Work order.
Read the records below. Copy each line where the string "rescaling" occurs.

[[ Exercise input open ]]

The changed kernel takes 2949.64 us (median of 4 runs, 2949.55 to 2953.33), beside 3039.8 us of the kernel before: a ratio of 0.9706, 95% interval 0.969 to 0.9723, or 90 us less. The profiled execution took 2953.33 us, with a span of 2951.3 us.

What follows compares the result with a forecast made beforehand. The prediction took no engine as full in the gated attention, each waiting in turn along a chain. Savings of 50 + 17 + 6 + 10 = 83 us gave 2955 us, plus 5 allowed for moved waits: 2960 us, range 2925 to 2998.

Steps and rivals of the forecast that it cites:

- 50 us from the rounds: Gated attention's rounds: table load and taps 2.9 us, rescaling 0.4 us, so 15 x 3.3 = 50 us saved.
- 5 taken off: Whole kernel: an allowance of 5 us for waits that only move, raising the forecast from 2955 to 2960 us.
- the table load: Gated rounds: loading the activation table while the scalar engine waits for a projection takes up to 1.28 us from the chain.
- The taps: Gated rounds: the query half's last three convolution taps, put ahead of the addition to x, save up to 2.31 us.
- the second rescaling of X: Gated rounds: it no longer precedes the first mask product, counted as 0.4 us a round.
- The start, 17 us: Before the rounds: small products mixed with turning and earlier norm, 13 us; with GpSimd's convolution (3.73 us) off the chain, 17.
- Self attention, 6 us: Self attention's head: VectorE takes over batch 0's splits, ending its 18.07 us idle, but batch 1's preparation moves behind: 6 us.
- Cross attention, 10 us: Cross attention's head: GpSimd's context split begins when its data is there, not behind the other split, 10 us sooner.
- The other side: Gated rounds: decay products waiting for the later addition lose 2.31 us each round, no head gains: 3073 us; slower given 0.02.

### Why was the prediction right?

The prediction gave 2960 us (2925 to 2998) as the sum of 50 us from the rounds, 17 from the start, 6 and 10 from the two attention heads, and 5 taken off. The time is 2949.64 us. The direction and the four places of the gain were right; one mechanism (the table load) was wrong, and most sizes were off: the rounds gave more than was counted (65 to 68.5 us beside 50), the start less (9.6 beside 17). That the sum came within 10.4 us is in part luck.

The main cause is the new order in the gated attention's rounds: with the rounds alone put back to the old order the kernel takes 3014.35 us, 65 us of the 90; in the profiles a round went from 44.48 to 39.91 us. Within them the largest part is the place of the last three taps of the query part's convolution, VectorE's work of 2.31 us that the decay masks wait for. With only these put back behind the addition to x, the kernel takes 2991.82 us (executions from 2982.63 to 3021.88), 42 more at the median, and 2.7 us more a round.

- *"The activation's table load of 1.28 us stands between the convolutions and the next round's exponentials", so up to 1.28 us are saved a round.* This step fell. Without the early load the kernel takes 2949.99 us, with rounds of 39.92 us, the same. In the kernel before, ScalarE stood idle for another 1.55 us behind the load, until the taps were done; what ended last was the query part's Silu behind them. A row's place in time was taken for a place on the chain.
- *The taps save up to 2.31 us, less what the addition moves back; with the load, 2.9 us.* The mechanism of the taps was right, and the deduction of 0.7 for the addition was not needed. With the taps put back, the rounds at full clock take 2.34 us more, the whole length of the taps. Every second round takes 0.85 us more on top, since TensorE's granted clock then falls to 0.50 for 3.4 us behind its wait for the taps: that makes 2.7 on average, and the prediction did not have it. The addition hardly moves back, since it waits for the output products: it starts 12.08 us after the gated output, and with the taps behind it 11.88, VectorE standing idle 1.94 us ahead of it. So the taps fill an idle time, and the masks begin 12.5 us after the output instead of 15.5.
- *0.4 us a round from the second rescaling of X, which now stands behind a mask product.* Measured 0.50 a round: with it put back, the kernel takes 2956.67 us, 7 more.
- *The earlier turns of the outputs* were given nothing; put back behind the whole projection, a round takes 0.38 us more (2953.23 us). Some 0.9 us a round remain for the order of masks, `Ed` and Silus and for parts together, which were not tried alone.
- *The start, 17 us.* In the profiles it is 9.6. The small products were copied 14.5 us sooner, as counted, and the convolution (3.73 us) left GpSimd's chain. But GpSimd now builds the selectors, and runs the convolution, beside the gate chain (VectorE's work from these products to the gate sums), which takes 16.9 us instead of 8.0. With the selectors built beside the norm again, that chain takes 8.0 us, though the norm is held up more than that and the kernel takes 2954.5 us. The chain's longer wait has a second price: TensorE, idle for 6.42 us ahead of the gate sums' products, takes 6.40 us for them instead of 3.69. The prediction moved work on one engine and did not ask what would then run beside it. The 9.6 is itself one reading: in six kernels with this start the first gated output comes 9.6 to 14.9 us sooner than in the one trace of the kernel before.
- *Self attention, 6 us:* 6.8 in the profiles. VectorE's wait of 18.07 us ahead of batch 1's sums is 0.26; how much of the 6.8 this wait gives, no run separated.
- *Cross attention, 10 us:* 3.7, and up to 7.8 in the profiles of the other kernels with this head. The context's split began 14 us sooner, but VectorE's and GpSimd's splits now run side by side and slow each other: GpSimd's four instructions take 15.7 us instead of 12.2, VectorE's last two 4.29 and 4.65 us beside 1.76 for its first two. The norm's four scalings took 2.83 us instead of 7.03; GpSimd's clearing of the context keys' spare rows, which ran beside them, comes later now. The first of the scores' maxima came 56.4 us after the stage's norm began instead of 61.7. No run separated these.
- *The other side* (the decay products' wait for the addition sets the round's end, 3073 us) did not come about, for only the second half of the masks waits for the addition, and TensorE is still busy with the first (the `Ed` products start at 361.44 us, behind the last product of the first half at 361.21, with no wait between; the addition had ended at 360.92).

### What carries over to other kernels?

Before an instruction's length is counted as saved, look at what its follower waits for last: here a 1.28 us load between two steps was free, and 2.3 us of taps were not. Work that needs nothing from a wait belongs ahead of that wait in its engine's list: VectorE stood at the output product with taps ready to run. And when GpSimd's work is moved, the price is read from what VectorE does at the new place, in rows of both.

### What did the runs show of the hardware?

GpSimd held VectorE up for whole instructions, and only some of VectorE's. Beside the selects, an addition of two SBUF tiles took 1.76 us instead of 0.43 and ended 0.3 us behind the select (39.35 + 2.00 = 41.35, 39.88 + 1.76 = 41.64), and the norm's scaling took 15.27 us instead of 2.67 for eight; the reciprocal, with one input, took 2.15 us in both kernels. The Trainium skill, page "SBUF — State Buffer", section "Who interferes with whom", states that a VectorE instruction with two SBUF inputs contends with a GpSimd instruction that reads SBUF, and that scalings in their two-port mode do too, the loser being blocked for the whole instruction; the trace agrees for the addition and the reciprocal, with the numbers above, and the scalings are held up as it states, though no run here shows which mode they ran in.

[[ Exercise input closed ]]

Output of the exercise.
- 50 us from the rounds: Gated attention's rounds: table load and taps 2.9 us, rescaling 0.4 us, so 15 x 3.3 = 50 us saved.
- the second rescaling of X: Gated rounds: it no longer precedes the first mask product, counted as 0.4 us a round.
- *0.4 us a round from the second rescaling of X, which now stands behind a mask product.* Measured 0.50 a round: with it put back, the kernel takes 2956.67 us, 7 more.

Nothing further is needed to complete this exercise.